Real-World Exemplar: Singapore & Estonia
Singapore’s investment in education consistently ranks among the highest globally as a share of government spending. The result: Singapore’s students rank #1 globally in mathematics and science on OECD PISA 2022 assessments, a pipeline that feeds directly into a workforce commanding the highest median wages in Asia. Estonia—a nation of 1.3 million—built a digital governance infrastructure (e-Estonia) so sophisticated that 99% of government services are accessible online, reducing bureaucratic friction costs by an estimated 2% of GDP annually, per McKinsey Global Institute’s Digital Estonia case study.
| Dimension | Detail | Key Metric |
| Dimension | Detail | Key Metric |
| Model | Human Capital Investment | Singapore / Estonia |
| PISA Math Rank | Singapore: #1 globally | OECD PISA 2022 |
| e-Estonia Savings | ~2% of GDP/year | McKinsey Digital Govt. Review |
| Singapore Median Wage | Highest in Asia | MOM Singapore Statistics 2024 |
| Education ROI | +8–13% wages per year schooling | World Bank HCI 2024 |
| Source | OECD, McKinsey, World Bank | Ministry of Manpower SG |
| MODEL 08 OF 10 · CORE FRAMEWORK: REGIONAL INTEGRATION & BLOC-LEVEL ECONOMICS |
8. The Bloc Multiplier: How Regional Economic Integration Transforms Small-Market Disadvantage Into Collective Scale
Core Thesis
A nation of 20 million people with a $15 billion GDP is, in isolation, a rounding error in global trade negotiations. A bloc of 15 such nations, integrated under a common external tariff and harmonized regulatory framework, becomes a $225 billion market—large enough to attract serious FDI, negotiate meaningful trade agreements, and support regional value chains that would be economically unviable for any member in isolation. The BRICS economic trajectory increasingly demonstrates this logic at the largest scale: the bloc now represents over 35% of global GDP on PPP terms, per IMF data, creating collective bargaining power in international financial architecture that no single member could wield alone.

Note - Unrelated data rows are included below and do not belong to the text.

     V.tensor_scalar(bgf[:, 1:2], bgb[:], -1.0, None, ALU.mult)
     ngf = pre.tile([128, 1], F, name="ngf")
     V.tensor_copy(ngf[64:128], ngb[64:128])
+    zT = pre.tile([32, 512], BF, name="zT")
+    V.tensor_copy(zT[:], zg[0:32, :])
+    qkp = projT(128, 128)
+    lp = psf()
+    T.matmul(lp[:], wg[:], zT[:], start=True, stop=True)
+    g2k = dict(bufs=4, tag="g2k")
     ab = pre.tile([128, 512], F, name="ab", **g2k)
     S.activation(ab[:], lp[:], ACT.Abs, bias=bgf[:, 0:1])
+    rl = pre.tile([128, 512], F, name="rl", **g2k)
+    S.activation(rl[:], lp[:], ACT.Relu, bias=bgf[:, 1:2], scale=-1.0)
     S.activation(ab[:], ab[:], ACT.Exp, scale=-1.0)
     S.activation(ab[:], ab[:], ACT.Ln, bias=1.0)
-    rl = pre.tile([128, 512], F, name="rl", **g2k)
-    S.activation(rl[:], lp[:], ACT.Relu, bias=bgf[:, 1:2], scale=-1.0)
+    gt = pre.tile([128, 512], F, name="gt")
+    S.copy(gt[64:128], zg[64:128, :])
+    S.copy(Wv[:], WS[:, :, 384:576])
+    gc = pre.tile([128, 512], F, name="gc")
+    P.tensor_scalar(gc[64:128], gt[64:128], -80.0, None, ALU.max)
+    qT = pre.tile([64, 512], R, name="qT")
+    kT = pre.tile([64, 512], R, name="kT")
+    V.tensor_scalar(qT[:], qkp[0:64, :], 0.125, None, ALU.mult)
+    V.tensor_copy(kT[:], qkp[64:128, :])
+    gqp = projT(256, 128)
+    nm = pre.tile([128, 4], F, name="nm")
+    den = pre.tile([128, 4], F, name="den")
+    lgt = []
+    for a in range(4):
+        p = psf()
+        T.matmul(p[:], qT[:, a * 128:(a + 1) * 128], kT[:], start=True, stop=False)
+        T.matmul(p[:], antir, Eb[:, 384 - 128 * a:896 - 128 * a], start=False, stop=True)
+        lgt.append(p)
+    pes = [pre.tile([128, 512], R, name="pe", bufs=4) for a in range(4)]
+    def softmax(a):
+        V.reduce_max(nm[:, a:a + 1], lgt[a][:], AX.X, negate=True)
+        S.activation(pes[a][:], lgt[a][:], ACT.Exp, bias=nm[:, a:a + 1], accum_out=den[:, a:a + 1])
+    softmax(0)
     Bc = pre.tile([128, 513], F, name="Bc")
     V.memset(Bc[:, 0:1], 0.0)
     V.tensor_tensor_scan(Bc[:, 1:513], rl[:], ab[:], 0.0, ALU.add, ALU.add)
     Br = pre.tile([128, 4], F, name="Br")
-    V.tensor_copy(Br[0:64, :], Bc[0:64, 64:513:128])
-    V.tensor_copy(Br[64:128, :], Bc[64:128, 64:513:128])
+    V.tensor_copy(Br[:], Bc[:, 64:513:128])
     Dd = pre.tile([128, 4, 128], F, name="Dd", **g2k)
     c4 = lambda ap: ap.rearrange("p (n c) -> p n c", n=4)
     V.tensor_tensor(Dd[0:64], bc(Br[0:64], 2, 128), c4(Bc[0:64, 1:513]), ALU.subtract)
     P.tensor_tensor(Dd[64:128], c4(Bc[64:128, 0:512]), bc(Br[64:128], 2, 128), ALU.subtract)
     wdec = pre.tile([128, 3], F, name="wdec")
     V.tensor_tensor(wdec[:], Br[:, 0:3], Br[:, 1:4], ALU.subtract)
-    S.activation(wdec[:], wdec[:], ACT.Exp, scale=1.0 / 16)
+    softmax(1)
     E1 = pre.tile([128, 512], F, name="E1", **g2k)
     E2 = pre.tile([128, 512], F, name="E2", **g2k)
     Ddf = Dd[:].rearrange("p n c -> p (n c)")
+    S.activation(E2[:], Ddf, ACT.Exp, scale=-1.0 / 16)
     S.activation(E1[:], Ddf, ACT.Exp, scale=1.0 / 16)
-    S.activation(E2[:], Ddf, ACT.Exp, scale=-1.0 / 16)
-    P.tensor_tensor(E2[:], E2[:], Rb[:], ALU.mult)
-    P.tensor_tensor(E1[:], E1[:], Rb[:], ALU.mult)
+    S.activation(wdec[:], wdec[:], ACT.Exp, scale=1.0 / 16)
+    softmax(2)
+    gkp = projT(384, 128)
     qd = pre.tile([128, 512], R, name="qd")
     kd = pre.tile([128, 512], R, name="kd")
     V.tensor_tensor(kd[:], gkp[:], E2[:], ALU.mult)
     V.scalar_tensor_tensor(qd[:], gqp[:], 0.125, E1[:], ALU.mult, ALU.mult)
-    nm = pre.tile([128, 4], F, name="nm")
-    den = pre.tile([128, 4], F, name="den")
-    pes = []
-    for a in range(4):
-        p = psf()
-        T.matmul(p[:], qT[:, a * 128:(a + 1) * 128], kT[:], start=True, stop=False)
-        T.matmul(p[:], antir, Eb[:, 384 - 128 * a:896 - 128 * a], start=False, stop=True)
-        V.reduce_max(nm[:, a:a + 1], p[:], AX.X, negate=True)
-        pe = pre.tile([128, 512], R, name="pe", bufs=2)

Real-World Exemplar: ASEAN & the African Continental Free Trade Area
ASEAN’s evolution from a loose political forum into the world’s fifth-largest economy as a bloc—with combined GDP exceeding $3.6 trillion—illustrates the compounding benefits of integration. The ASEAN Secretariat Statistical Yearbook 2024 shows intra-ASEAN trade reaching $756 billion in 2023. The African Continental Free Trade Area (AfCFTA), fully operational since 2021, carries even more transformative potential: the World Bank AfCFTA Impact Assessment 2023 projects the agreement could lift 30 million Africans out of extreme poverty and boost intra-African trade by 81% by 2035—if implemented with fidelity.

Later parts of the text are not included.